Nous avons entendu beaucoup d'autres histoires de pillages durant notre séjour à Alep. Un pharmacien qui s'était porté volontaire comme médecin dans l'un des hôpitaux de campagne rebelles a expliqué pourquoi il était à court de pénicilline.

Selon lui, les rebelles avaient pris l'entrepôt d'une importante société pharmaceutique et avaient ensuite revendu le stock à leurs propriétaires, renvoyant tous les médicaments en territoire tenu par le gouvernement.

Il a ajouté : « Je me suis rendu à l'entrepôt pour leur dire qu'ils n'avaient aucun droit sur les médicaments et que ceux-ci devraient être donnés aux gens et non pas revendus. Ils m'ont détenu et ont dit qu'ils me briseraient les deux jambes si jamais je revenais ».

Dans le quartier de Saïf al-Dawla, un chef qui meublait un nouveau QG pour son bataillon nouvellement formé s'est rendu dans une enceinte scolaire avec quelques-uns de ses hommes. En fin d'après-midi, un groupe de civils se tenait là, debout, regardant les hommes écumer l'école. Des images déchirées et brûlées d'Assad jonchaient le sol. Les bureaux et les chaises étaient retournés et cassés, et les fleurs en plastique et les projets des élèves étaient éparpillés.

Les hommes ont transporté quelques tables, sofas et chaises en dehors de l'école et les ont empilés au coin de la rue. Des ordinateurs et des moniteurs ont suivi.

Un combattant a enregistré le butin dans un gros carnet. « Nous le gardons en sécurité dans un entrepôt », dit-il.

Plus tard dans la semaine, j'ai vu les sofas et les ordinateurs de l'école bien installés dans le nouvel appartement du chef.

Sur les lignes de front du quartier Ameriya, au sud d'Alep, nous avons rencontré Abara et ses hommes.

Abara est jeune et petit, à peine plus de vingt ans, avec les cheveux clairs et quelques taches de rousseur sur le visage. Il avait déserté l'armée un an auparavant. Nous nous étions rencontrés une première fois trois mois plus tôt lorsqu'il conduisait ses hommes dans les ruelles de Salahuddin, et beaucoup de ses combattants ont été tué ou estropiés depuis.

Maintenant il était assis avec les survivants sur un sol de béton froid dans un immeuble abandonné, à un pâté de maisons des troupes gouvernementales. Entre les hommes se trouvaient une jarre d'olives vertes graisseuses, un sac de pain, une assiette d'huile d'olive et un peu de thym. « C'est bien pire maintenant », dit Abara de la guerre. « A présent, les chefs cherchent du cuivre et du blé au lieu de libérer la ville ».

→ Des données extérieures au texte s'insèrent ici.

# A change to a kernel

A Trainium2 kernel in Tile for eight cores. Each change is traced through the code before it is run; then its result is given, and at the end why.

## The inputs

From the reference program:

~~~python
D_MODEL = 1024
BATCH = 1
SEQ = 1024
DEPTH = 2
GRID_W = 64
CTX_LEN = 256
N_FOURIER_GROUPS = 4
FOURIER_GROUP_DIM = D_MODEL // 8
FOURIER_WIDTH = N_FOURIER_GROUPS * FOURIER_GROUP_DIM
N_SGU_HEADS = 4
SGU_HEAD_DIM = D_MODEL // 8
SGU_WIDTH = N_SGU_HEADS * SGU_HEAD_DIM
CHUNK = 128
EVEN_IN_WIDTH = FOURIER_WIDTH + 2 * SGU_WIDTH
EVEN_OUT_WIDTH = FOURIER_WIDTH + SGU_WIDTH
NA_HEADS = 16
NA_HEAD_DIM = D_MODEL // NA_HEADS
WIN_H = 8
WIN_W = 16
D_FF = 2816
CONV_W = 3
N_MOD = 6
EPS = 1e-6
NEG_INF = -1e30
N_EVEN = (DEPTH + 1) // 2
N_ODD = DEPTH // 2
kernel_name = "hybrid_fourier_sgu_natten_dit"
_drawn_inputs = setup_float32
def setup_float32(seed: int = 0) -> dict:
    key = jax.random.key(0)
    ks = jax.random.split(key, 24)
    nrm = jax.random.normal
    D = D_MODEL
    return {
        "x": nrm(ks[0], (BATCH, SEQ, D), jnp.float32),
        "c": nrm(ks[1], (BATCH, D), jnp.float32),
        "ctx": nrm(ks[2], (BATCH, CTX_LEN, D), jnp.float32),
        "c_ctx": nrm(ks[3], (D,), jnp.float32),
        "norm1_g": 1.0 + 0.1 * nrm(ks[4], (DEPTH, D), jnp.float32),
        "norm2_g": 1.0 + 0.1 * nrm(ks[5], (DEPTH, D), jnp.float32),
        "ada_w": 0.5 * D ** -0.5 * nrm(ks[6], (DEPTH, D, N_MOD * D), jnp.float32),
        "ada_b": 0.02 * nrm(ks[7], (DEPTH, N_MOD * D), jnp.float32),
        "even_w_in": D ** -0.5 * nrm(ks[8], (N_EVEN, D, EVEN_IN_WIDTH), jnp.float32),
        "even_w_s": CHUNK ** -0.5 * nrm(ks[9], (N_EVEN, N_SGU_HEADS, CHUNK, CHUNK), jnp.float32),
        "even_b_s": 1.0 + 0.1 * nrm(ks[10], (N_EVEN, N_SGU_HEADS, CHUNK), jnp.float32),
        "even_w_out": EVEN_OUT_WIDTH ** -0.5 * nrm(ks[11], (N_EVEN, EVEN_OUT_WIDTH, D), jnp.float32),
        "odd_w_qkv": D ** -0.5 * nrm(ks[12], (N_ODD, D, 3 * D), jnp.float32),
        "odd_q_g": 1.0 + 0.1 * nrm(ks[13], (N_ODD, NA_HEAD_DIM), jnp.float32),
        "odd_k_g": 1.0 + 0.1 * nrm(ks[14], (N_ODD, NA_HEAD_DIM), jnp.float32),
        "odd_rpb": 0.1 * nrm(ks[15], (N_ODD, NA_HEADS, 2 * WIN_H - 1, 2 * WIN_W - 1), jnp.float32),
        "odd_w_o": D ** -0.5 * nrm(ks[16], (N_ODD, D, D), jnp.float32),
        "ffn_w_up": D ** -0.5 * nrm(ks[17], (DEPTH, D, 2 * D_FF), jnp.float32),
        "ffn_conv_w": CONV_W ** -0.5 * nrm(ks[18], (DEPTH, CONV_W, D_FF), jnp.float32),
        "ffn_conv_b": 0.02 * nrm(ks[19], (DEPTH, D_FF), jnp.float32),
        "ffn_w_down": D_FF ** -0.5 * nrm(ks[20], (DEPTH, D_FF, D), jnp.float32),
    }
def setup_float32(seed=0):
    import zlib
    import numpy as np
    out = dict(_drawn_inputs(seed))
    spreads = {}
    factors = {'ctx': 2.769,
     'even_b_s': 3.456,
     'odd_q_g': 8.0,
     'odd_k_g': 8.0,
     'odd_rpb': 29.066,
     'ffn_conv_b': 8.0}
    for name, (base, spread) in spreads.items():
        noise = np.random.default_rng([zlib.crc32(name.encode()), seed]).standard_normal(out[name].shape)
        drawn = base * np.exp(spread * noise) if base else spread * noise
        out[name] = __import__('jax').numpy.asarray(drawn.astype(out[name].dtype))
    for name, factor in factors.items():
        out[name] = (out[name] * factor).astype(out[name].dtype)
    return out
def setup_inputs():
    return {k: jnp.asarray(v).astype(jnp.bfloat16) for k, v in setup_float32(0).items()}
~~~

Il ajouta : « Le problème lorsque les gens cessent de combattre est qu'après avoir libéré une zone, ils ont besoin de ressources et de munitions et commencent donc à piller les propriétés du gouvernement. Lorsqu'ils ont fini, ils se tournent vers le pillage d'autres propriétés et deviennent des voleurs ».

L'espace physique qui le sépare en ce moment de la ligne de front du gouvernement est constitué d'une série d'immeubles en ruines où les snipers des deux camps tirent sur tout ce qui bouge, ou preqsue !

« Quand l'armée nous a attaqués la semaine dernière, l'unité qui se trouvait ici a abandonné son poste et battu en retraite », a-t-il dit.

Maintenant, pour reconquérir le territoire perdu, il a dit qu'il devrait se battre maison après maison. « Pourquoi le ferais-je lorsque les autres pillent ? »

Il a ajouté avec lassitude : « Un jour, lorsque la guerre contre Bachar sera terminée, une autre guerre commencera contre les pillards et les voleurs.